Whitefish Point Wildlife

Wildlife Viewing:

Whitefish Point is a phenomenal concentration point for migrating birds. During spring and fall it is one of the best birding sites in Michigan and the Great Lakes region. Spring migration begins in mid-March and peaks in mid-May. During this time, up to 25,000 raptors pass by the Point–as many as 3,000 in a single day! Sharp-shinned, broad-winged, and red-tailed hawks are most common. Whitefish Point is also one of the best sites in the country for springtime owl viewing. Watch for boreal, great gray, great-horned, short-eared, and long-eared owls. The warmer days of May bring huge concentrations of small birds such as warblers, blue jays, grosbeaks, plus many species of shorebirds and waterfowl. Red-throated and common loons, scoters, and whimbrels are commonly seen. After about six weeks of little activity in June and July, the fall migration begins in early August. For sheer numbers of birds, the fall is unrivaled as huge flights of waterfowl, shorebirds, and songbirds push southward ahead of the freezing weather. The fall migration generally brings 50,000 to 100,000 water birds, with single day counts often reaching several thousand loons, grebes, geese, and ducks. In 1991, there were 10,000 red-necked grebes alone! A few other interesting species seen here are the boreal chickadee, spruce grouse, and bald and golden eagles. If the weather holds, viewing often remains good until mid-November. Birds are much less abundant in the winter, but the chances of finding northern species are relatively good. Regular winter visitors include the Bohemian waxwing, pine grosbeak, white-winged crossbill, and redpolls. Gyrfalcon, great gray owl, northern hawk owl, snowy owl, and gray jay are also found here although they are more often found in the Sault Ste. Marie area.

This site has a boardwalk and series of steps crossing and climbing the dunes up to a hawk-viewing platform. There is also a large, upper beach-level observation deck adjacent to the Great Lakes Shipwreck Museum and lighthouse, which offers access to the beach. This deck is handicap accessible and another good spot for watching birds. No camping is available on site, but two state forest campgrounds, Shelldrake and Andrus, are located six miles south. In addition, Tahquamenon Falls State Park’s East Entrance Campground is located 14 miles south.

Whitefish Point, being a small piece of land protruding into a huge body of water, can have much different weather than the rest of the eastern Upper Peninsula.
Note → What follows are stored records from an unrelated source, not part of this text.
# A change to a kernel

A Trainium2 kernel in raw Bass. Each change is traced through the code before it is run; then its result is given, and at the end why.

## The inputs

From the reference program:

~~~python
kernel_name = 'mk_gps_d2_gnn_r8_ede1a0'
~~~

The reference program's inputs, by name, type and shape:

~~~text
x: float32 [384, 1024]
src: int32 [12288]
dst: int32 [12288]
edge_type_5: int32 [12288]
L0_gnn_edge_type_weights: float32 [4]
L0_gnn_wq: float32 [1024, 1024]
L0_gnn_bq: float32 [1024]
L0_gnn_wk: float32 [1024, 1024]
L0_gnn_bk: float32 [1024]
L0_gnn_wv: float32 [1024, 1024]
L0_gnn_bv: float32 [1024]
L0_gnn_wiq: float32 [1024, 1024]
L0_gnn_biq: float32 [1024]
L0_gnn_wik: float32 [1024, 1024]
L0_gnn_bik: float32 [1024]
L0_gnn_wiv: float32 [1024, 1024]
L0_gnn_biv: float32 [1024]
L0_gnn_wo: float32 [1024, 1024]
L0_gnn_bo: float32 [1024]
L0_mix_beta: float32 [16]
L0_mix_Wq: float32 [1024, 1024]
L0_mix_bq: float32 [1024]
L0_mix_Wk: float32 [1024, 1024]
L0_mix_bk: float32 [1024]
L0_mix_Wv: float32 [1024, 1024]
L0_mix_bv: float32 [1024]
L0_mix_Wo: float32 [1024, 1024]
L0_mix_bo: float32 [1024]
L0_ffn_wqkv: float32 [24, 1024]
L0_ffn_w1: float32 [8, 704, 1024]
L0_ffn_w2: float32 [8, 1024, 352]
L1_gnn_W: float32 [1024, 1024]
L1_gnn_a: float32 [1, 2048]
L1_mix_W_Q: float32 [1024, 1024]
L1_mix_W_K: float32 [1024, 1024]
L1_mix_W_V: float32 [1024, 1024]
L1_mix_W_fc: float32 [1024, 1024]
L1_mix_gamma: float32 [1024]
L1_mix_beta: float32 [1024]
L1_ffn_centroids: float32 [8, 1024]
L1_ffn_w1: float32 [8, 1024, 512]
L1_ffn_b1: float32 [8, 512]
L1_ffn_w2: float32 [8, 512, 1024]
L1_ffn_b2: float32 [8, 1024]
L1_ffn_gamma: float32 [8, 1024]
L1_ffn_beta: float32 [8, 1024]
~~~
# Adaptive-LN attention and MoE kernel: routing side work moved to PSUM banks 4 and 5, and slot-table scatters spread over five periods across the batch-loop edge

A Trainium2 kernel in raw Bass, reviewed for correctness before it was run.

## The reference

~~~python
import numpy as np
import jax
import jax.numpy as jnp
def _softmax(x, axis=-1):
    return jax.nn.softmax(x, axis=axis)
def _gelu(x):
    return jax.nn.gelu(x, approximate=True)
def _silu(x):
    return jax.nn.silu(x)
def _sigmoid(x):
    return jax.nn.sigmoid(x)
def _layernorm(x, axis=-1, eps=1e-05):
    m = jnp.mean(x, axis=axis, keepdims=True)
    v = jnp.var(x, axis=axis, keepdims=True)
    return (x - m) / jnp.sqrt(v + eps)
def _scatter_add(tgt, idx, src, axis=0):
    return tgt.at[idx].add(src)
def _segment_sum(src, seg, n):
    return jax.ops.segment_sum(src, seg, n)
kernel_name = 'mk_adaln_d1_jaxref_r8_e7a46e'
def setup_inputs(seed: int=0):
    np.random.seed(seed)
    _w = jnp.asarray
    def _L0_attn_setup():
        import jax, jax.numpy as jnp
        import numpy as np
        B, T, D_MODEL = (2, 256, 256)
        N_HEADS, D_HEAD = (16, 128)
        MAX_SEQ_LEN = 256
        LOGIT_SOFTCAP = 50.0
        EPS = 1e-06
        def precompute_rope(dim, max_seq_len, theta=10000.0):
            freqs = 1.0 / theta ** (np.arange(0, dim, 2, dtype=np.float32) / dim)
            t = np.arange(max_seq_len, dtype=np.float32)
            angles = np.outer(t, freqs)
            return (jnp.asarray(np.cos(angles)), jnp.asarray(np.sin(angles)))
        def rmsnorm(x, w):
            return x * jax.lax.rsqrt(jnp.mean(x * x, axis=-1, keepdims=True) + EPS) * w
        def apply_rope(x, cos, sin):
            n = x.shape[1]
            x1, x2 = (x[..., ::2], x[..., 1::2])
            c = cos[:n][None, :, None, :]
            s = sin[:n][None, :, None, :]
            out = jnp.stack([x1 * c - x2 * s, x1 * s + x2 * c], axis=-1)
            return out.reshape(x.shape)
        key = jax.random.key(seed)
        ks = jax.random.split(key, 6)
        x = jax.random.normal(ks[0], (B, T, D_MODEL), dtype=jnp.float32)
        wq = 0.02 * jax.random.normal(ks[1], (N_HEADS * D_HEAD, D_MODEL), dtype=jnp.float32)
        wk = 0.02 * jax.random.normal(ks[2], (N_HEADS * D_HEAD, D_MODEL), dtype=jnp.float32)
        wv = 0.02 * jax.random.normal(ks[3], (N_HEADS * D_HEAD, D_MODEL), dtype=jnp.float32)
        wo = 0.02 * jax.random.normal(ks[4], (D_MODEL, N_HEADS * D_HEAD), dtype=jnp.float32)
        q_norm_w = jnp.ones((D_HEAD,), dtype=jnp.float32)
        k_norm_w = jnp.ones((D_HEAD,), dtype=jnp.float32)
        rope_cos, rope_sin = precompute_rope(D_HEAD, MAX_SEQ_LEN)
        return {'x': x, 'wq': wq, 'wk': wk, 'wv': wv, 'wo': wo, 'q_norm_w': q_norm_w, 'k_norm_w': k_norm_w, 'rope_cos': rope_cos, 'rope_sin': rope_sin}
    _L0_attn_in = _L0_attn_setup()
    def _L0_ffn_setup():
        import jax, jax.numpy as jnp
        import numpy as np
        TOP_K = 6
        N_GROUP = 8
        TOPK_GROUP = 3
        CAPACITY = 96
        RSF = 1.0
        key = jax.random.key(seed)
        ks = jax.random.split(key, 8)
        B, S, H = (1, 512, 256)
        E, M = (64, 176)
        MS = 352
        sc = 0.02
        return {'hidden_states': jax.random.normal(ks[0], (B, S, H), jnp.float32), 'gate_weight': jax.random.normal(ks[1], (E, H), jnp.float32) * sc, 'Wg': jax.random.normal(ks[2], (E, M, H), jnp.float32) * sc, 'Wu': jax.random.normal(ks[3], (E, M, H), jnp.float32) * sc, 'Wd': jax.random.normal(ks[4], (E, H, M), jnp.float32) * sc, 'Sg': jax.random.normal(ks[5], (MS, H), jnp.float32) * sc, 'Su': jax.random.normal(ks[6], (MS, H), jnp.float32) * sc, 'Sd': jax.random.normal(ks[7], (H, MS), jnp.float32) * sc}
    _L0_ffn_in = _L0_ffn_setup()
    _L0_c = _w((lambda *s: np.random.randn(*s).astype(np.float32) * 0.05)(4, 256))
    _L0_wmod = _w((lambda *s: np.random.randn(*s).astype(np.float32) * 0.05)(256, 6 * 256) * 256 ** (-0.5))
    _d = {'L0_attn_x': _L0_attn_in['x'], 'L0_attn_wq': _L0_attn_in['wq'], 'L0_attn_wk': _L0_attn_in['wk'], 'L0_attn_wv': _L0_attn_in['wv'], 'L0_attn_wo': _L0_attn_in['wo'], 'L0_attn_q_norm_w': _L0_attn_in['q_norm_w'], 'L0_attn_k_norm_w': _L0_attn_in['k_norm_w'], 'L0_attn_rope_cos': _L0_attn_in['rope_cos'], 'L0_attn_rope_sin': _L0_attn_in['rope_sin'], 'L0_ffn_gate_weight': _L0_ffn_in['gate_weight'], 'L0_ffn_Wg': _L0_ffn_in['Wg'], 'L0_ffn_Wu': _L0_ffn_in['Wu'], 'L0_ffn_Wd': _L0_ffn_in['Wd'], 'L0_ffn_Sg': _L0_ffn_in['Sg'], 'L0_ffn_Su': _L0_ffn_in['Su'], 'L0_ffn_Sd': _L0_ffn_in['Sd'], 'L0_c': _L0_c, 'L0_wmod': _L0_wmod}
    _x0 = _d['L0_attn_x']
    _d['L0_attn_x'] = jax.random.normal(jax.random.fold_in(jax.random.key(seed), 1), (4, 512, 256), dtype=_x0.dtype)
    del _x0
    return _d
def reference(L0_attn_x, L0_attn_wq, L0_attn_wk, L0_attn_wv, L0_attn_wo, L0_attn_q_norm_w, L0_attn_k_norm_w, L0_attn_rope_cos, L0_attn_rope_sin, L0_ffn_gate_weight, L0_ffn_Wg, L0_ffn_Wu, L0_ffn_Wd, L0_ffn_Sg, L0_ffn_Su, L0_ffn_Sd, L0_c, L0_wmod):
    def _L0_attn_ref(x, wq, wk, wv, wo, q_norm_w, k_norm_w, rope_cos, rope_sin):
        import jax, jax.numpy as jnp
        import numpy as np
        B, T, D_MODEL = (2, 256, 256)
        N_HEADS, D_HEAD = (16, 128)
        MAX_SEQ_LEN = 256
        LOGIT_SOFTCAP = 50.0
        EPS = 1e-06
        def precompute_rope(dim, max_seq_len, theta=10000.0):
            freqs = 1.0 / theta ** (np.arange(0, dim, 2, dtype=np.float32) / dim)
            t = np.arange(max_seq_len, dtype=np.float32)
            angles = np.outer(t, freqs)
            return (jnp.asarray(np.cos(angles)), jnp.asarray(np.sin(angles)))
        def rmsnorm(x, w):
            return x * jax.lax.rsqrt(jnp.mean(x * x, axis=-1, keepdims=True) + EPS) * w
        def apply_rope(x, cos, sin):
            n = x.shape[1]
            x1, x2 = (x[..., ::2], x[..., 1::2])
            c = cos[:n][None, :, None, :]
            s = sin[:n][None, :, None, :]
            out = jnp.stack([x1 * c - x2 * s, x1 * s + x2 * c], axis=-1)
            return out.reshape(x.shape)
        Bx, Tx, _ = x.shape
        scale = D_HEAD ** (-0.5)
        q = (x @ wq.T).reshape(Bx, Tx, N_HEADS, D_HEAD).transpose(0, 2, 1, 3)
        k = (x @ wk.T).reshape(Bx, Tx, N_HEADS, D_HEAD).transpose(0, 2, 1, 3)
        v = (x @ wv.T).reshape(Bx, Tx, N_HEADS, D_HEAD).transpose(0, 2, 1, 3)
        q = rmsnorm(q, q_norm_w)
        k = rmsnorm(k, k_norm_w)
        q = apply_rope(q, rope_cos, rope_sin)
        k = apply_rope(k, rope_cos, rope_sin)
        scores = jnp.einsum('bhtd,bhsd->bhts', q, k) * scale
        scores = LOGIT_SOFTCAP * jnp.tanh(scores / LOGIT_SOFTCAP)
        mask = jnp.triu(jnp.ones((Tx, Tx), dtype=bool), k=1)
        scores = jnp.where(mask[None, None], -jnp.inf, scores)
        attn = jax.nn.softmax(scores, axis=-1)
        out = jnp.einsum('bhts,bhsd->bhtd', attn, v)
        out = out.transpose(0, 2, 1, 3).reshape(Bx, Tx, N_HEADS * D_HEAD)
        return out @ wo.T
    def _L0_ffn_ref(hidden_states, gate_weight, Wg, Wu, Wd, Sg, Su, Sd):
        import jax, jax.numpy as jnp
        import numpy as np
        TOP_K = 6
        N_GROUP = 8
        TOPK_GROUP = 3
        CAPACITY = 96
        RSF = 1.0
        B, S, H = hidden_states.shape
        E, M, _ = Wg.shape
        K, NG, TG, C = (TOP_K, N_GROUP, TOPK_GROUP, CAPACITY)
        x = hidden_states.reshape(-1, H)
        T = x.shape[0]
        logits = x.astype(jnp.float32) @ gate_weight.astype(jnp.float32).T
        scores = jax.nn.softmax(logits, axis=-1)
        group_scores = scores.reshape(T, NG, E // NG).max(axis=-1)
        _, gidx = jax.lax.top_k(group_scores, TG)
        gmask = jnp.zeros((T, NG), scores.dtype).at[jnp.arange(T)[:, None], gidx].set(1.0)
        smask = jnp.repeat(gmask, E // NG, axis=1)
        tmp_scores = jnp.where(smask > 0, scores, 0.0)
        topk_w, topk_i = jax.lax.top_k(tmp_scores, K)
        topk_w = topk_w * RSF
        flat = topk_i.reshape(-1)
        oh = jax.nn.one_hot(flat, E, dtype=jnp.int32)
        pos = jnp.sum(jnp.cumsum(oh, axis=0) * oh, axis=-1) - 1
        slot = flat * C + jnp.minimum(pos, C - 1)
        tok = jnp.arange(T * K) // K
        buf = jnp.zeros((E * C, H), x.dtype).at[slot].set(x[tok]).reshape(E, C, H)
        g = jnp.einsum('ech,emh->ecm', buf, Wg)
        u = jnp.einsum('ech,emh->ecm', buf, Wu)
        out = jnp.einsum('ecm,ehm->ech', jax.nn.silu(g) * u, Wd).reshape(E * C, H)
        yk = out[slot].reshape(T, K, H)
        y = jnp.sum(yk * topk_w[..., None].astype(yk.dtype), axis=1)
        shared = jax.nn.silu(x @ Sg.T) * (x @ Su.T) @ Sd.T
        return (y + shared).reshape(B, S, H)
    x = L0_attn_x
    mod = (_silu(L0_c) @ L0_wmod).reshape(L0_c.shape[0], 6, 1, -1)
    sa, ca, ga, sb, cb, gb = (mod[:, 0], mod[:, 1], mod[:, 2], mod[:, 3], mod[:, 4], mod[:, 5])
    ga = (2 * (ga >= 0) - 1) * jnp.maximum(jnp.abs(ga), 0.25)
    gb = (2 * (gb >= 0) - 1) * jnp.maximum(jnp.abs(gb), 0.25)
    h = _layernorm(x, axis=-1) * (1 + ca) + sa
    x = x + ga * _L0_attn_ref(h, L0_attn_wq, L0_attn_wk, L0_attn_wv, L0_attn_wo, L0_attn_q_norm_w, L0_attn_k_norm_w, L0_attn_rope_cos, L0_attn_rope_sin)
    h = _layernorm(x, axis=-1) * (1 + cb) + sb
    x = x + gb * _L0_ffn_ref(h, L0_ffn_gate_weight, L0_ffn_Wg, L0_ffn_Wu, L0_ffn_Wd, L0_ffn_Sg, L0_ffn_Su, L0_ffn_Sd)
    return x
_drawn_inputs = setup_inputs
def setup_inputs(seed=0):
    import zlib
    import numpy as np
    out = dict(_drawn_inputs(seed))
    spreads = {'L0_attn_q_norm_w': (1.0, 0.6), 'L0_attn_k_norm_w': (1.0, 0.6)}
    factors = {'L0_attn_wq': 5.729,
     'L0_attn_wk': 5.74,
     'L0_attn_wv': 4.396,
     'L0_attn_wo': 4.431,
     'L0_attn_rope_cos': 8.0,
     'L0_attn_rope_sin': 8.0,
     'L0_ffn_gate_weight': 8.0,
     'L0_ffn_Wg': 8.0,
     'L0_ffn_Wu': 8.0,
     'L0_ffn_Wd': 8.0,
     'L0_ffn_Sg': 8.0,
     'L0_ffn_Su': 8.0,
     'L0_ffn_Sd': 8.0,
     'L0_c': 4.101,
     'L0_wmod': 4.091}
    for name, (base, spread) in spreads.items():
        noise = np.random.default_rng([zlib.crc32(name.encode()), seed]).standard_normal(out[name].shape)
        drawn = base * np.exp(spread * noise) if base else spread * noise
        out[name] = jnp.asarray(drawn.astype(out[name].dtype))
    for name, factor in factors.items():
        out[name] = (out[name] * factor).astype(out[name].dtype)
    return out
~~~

Temperatures are usually at least 10 degrees colder, and fog conditions are much more common here than just a few miles inland. Check the weather forecast before you come. It is best to come prepared for adverse weather, pack multiple layers of clothing, and bring along rain gear. Bug spray will be helpful in warmer months. It is helpful to check the daily bird lists posted on the Whitefish Point Bird Observatory (WPBO) Web site and at the outside bulletin board at the Interpretive Center before going out each day.

WPBO is a non-profit, membership-supported organization, and an affiliate of the Michigan Audubon Society. Its focus is research to document and study migratory bird populations and habitats in the Great Lakes region. WPBO has a nature-oriented gift shop at their research lab. The gift shop is open mid-April to mid-October, seven days a week from late June through September. The gift shop sells a few items through their on-line store found on their Web site. Research staff is on hand spring and fall. During these seasons and primarily on weekends, staff offers many free bird tours, bird banding demonstrations, and owl flight presentations. Whitefish Point Bird Observatory’s biggest birding event is their "Spring Fling," usually the last weekend in April. Check out their Web site for dates and details on special programs. There are many places to bird in the vicinity of the Point and staff at the gift shop have maps for, and enjoy directing birders to, these areas. Two favorites include "The Owl Road" 1 ½ mile south of the parking lot, and the Whitefish Point Harbor of Refuge (good for gulls) 0.7 miles south of the Point.